Conflict of interest statement: I am programme lead for the Understanding Atmospheric Composition and Change programme at NIWA. The programme makes an on-going contribution of observations data and analyses from New Zealand to the global effort on greenhouse gas assessment. I have no conflict of interest relating to this work.

Adjunct Professor Martin Manning, New Zealand Climate Change Research Institute, School of Geography, Environment and Earth Sciences, Victoria University of Wellington:

“Scenarios used in climate models, consistent with staying below 2°C, have atmospheric methane concentrations starting to decrease this year or next year. However, the rate of increase became larger over 2018 – 2019, and it is still not clear why. Consequently, this update on the global methane budget is important. The revised budget has increasing anthropogenic sources of methane as the dominant cause of the observed increase in its atmospheric concentrations. At the same time, it notes the highest research priority should be to resolve questions about emissions from wetlands.

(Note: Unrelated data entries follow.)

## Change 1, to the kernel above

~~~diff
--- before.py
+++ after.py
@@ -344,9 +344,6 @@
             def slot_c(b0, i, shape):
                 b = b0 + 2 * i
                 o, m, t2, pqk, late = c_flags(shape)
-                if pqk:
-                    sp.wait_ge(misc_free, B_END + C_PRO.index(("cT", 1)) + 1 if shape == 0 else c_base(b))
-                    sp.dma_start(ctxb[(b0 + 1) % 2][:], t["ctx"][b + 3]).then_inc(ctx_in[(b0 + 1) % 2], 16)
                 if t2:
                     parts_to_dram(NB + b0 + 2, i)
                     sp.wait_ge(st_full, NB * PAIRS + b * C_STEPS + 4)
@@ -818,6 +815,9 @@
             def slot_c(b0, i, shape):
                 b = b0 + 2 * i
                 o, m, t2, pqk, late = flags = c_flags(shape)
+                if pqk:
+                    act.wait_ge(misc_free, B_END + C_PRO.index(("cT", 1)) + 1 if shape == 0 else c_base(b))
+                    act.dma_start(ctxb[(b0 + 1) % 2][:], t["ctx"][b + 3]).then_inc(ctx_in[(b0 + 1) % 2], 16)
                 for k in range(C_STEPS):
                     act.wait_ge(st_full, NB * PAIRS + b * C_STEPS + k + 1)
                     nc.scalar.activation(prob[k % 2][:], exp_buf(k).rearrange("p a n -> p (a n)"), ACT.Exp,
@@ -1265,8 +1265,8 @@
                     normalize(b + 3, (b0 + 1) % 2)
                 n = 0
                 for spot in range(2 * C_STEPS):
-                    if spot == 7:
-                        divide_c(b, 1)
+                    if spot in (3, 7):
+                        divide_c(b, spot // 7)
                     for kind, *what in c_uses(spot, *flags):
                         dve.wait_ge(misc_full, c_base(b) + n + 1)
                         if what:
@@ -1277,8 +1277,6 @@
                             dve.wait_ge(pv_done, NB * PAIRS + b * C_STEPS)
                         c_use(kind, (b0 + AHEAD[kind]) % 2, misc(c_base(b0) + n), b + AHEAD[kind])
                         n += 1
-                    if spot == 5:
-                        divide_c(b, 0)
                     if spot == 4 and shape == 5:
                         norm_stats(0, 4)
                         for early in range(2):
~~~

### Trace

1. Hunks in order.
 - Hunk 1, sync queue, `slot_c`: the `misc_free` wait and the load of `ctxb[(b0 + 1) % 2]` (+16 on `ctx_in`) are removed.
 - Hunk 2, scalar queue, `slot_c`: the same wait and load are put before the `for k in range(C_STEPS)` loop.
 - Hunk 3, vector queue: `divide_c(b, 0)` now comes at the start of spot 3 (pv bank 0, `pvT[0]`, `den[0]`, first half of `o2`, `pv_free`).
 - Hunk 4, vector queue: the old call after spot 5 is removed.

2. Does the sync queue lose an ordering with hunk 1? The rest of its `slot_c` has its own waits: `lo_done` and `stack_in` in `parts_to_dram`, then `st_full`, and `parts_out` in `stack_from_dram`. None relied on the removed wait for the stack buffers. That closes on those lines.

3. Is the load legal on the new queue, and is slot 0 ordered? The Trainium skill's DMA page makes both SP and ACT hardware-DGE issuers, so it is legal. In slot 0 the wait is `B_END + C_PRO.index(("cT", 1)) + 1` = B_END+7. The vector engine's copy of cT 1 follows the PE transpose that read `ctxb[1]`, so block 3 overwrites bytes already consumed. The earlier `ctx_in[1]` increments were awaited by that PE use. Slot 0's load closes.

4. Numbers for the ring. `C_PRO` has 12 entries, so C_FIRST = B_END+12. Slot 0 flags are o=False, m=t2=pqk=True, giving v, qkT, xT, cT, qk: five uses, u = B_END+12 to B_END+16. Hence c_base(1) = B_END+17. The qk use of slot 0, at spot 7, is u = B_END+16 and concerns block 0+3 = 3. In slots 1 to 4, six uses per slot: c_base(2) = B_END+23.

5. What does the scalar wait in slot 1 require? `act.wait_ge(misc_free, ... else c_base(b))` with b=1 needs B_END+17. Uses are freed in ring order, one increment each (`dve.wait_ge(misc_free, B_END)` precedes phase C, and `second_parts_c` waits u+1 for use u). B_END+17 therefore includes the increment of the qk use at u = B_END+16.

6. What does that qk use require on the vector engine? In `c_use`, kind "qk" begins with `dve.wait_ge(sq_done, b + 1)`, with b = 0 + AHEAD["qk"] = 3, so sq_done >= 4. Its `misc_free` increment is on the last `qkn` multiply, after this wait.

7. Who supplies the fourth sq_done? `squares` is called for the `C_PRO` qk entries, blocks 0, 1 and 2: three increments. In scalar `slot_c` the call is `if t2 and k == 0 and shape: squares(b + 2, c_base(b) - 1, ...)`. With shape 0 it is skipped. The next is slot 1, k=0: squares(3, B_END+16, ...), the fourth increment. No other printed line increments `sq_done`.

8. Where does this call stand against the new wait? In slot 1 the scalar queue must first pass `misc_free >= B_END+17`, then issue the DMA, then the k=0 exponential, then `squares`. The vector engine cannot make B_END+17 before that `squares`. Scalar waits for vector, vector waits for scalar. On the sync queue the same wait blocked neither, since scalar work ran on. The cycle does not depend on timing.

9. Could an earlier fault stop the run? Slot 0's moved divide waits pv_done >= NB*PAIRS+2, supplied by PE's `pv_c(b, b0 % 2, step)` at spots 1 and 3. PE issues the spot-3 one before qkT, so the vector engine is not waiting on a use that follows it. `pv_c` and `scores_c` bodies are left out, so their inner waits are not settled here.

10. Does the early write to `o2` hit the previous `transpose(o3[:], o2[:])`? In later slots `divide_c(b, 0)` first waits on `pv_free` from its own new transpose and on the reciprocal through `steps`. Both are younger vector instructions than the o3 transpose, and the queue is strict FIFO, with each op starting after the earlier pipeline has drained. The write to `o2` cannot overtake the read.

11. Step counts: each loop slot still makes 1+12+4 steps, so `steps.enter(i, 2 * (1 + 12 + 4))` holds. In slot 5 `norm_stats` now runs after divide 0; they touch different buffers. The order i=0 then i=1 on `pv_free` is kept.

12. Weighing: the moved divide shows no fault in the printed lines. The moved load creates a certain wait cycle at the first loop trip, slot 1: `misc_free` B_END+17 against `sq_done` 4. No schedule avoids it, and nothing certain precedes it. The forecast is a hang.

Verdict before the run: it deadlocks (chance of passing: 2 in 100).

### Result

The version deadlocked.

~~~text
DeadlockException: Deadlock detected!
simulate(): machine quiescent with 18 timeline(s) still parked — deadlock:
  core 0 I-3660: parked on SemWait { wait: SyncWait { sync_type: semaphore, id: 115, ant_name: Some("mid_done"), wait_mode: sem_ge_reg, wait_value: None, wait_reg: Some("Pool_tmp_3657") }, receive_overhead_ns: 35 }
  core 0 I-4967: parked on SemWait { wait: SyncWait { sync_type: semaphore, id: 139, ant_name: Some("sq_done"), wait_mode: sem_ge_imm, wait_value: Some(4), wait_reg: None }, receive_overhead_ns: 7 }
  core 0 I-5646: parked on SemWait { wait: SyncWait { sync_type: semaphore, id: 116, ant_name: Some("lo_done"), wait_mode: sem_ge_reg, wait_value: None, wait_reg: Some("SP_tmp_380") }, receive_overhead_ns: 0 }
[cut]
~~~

“Revisions to previous source estimates show significant uncertainties still exist. For example, the central ‘bottom-up’ estimate for wetland emissions over 2000-2009 is now outside the full range that was estimated four years earlier. Similarly, its revision to ‘top-down’ ranges for agricultural emissions is inconsistent with the earlier best ‘top-down’ and the current best ‘bottom-up’ estimates.

“An underdetermined methane budget is due to limits in available data, but this is not helped by the new analysis excluding carbon-13 and carbon-14 isotopic data. These have limits, but they allow us to differentiate between hundreds-of-millions-year old fossil fuel sources and modern carbon sources of methane such as agriculture. New Zealand’s development of accelerator mass spectrometry to measure the fossil fuel contribution to methane levels gave estimates of ~30% in the 1990s and, earlier this year, a totally independent analysis of Antarctic firn air gave a very similar result. However, the latest budgets exclude these data and have fossil fuels at less than 20%. Given such differences across methods used to construct a methane budget, citing ‘best estimates’ seems optimistic.

“Removal of methane from the atmosphere by reacting with hydroxyl radicals formed in sunlight is the largest term in a methane budget and important when considering trends or variability. Saunois and colleagues use a recent analysis of results from atmospheric chemistry models on how competing effects have probably increased hydroxyl so that methane is becoming removed a bit more rapidly.This has been backed up recently by several new studies of atmospheric chemistry. Overall, this means that the increase in methane sources is likely to be larger than estimates which are based on no change in removal rate. Evidence that agriculture is contributing to the increase in methane source is very relevant for New Zealand policy.”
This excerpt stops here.